PBS' "Mystery!" home for such elite sleuths as Sherlock Holmes and Miss Marple--begins its new season slightly off center but creatively on the mark with an elegantly made, deliciously fascinating two-parter about a 1935 murder case whose lurid details captivated England for months.

Airing at 9 tonight and next Thursday (on Channels 28 and 15), "Cause Celebre" offers stealth, enigma, intrigue, seduction and aching sadness--along with Helen Mirren's winning performance as Alma Rattenbury, a woman in her late 30s whose jealous 18-year-old lover bludgeoned to death Alma's 60-year-old husband.

Francis and Alma Rattenbury were Canadians who moved to Bournemouth on England's South Coast, where they hired a teen-age handyman/chauffeur (given the name of George Bowman here) whose presence would dramatically transform their lives.
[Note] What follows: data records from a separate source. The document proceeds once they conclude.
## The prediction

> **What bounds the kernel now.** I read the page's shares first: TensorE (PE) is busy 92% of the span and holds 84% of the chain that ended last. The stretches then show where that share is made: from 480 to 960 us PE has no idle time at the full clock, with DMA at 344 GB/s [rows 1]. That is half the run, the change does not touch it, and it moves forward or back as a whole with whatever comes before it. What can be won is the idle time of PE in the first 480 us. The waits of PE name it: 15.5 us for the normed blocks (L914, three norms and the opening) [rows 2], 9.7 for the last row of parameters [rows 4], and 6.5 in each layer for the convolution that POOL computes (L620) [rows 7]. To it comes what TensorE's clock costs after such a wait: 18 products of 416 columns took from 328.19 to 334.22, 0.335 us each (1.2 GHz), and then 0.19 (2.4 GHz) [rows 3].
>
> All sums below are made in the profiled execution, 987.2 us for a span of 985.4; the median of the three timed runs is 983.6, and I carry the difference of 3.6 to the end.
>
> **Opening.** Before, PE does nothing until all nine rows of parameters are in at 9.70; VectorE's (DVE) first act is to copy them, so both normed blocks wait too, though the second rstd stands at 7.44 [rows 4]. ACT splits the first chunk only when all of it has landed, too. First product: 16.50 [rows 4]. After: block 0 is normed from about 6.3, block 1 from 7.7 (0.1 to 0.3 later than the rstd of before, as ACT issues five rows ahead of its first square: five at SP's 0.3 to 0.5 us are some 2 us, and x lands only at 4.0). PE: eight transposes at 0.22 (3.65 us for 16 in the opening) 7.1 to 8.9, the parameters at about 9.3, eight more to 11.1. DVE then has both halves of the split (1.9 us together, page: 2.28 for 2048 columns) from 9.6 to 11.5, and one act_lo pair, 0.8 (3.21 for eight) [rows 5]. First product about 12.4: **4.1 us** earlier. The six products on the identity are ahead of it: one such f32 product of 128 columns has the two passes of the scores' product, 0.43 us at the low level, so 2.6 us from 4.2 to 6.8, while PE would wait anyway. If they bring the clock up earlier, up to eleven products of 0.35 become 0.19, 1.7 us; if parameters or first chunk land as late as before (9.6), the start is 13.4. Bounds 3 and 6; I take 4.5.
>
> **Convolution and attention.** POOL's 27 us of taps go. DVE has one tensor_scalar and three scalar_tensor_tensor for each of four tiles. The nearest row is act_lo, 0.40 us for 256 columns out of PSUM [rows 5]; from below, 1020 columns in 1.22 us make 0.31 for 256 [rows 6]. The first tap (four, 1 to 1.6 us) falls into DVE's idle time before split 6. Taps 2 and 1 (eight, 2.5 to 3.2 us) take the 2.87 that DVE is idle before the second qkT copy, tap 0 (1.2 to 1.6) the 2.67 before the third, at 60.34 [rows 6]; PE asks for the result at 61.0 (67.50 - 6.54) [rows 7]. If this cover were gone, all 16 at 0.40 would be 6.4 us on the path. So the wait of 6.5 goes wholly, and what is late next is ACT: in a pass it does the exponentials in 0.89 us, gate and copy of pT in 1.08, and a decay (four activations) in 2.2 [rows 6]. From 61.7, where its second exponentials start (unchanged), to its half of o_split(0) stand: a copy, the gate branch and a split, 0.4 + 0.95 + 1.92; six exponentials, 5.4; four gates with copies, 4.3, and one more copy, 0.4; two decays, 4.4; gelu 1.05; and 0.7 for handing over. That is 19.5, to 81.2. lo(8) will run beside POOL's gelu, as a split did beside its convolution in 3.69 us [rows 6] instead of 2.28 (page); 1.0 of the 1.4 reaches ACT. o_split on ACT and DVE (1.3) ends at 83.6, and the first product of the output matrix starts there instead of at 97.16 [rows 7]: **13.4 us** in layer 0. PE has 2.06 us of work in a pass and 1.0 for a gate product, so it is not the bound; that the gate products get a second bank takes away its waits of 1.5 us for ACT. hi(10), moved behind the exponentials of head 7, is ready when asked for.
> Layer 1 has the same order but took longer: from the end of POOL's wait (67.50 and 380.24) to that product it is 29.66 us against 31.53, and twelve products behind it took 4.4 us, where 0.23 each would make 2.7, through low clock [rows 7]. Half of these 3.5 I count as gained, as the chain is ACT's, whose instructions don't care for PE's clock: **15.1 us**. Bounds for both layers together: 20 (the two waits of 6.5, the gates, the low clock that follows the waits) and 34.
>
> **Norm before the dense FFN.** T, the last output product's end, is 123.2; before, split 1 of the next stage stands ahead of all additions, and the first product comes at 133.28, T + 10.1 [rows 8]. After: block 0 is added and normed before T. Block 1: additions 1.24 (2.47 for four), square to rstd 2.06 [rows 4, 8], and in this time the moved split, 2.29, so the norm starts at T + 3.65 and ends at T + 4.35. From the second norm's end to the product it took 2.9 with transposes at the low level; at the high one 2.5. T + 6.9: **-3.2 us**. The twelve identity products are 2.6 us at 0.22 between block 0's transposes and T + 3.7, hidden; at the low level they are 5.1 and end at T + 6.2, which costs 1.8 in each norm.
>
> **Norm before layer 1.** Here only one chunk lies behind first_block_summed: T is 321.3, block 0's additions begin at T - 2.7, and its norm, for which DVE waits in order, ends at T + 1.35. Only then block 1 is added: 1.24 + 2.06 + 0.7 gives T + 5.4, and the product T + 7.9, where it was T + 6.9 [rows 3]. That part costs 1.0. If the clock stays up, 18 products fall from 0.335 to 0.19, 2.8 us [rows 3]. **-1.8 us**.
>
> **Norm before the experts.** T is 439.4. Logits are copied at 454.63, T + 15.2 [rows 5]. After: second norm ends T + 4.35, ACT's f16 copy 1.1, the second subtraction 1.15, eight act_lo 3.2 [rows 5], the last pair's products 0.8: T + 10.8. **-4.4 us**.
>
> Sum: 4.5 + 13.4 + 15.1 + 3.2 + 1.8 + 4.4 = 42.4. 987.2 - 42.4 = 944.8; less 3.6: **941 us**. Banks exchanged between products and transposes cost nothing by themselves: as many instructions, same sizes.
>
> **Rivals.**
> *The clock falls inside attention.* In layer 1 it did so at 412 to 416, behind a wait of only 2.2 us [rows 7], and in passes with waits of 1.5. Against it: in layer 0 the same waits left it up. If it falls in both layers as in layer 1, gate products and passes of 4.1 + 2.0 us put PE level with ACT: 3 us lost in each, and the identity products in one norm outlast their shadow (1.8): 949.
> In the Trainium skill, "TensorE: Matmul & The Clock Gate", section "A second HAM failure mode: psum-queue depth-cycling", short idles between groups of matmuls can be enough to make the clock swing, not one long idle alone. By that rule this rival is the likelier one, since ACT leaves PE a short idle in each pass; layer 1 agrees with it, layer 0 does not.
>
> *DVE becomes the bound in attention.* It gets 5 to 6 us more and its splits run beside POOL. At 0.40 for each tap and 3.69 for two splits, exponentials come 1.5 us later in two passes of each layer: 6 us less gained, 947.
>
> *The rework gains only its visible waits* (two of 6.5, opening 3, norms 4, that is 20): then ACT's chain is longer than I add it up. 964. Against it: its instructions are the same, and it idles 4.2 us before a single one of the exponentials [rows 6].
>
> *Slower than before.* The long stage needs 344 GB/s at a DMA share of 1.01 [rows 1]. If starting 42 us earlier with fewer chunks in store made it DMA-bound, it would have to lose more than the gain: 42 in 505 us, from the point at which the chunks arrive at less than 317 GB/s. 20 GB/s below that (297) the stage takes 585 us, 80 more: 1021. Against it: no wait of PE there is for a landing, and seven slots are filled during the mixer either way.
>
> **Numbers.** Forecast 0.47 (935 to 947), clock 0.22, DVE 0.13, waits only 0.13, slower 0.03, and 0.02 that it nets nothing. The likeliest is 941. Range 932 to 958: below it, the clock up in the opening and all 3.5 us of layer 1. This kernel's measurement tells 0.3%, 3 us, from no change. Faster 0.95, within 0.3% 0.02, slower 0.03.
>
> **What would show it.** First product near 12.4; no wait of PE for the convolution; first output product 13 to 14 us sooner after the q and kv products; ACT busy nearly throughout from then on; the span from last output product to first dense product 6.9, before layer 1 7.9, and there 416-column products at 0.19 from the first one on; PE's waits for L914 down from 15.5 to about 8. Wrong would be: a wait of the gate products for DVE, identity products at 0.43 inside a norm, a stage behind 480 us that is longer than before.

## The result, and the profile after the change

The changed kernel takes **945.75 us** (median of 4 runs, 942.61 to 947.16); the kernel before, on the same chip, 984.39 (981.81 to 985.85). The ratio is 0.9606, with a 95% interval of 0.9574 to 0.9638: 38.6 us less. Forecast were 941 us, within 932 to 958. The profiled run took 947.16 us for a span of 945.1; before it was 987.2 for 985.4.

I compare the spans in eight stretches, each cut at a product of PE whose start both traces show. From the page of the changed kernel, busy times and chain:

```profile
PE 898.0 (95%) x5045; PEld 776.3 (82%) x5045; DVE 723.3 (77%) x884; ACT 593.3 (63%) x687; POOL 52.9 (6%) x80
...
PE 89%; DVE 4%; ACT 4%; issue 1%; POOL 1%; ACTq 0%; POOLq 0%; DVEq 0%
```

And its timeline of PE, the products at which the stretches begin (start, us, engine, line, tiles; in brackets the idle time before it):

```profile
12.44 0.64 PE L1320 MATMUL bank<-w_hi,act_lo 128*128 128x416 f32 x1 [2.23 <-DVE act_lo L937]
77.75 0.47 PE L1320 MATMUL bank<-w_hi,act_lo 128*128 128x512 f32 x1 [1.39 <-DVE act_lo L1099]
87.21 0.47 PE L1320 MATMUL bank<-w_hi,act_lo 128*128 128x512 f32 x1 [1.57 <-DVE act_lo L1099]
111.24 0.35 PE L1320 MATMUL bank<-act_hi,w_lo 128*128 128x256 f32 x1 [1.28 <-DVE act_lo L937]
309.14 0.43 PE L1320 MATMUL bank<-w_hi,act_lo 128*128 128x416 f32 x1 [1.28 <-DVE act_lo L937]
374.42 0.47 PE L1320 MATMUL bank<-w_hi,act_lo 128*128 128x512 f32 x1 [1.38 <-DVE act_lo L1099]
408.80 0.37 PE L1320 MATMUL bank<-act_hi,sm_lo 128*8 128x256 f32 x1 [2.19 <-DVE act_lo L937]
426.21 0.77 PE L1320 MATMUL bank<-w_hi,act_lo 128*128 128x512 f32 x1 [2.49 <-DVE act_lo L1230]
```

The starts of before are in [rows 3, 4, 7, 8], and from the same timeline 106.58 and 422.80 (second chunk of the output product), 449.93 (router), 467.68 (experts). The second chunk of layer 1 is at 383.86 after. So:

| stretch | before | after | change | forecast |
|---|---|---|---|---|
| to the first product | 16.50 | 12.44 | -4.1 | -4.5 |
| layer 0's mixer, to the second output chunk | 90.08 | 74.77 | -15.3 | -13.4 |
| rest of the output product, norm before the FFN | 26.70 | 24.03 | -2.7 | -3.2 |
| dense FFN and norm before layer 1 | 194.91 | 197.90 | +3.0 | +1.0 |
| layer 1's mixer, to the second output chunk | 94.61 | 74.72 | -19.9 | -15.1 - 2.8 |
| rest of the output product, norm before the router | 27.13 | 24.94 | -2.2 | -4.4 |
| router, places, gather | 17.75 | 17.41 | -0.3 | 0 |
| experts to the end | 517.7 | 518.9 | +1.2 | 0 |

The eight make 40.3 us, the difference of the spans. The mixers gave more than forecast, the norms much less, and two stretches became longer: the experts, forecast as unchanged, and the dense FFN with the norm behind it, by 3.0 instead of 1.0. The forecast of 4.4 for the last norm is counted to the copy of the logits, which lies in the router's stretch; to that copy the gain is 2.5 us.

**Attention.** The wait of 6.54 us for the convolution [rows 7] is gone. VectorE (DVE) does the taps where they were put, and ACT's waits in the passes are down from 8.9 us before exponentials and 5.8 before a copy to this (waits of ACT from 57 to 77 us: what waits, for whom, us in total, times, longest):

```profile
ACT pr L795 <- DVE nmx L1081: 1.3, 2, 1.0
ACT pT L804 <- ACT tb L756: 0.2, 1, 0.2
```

Two months later, the restless matron and her young, impressionable employee (they were also worlds apart in social class) began an affair that would result in the death of Francis and a spectacular trial that made Alma the object of public scorn.

A production of England's Anglia Television, Ken Taylor's adaptation of Terence Rattigan's play is an anguished story of dark, brooding resonance, grippingly directed by John Gorrie and skillfully performed by Mirren, David Morrissey as Bowman and Harry Andrews as Francis.

That fine actress Mirren, in particular, simply excels, playing the dual-edged Alma as a tragic, lonely, misunderstood and ultimately sympathetic woman who became a victim of her own foolishness but nobly sought to sacrifice herself to protect her young lover. Excellent work in an excellent production.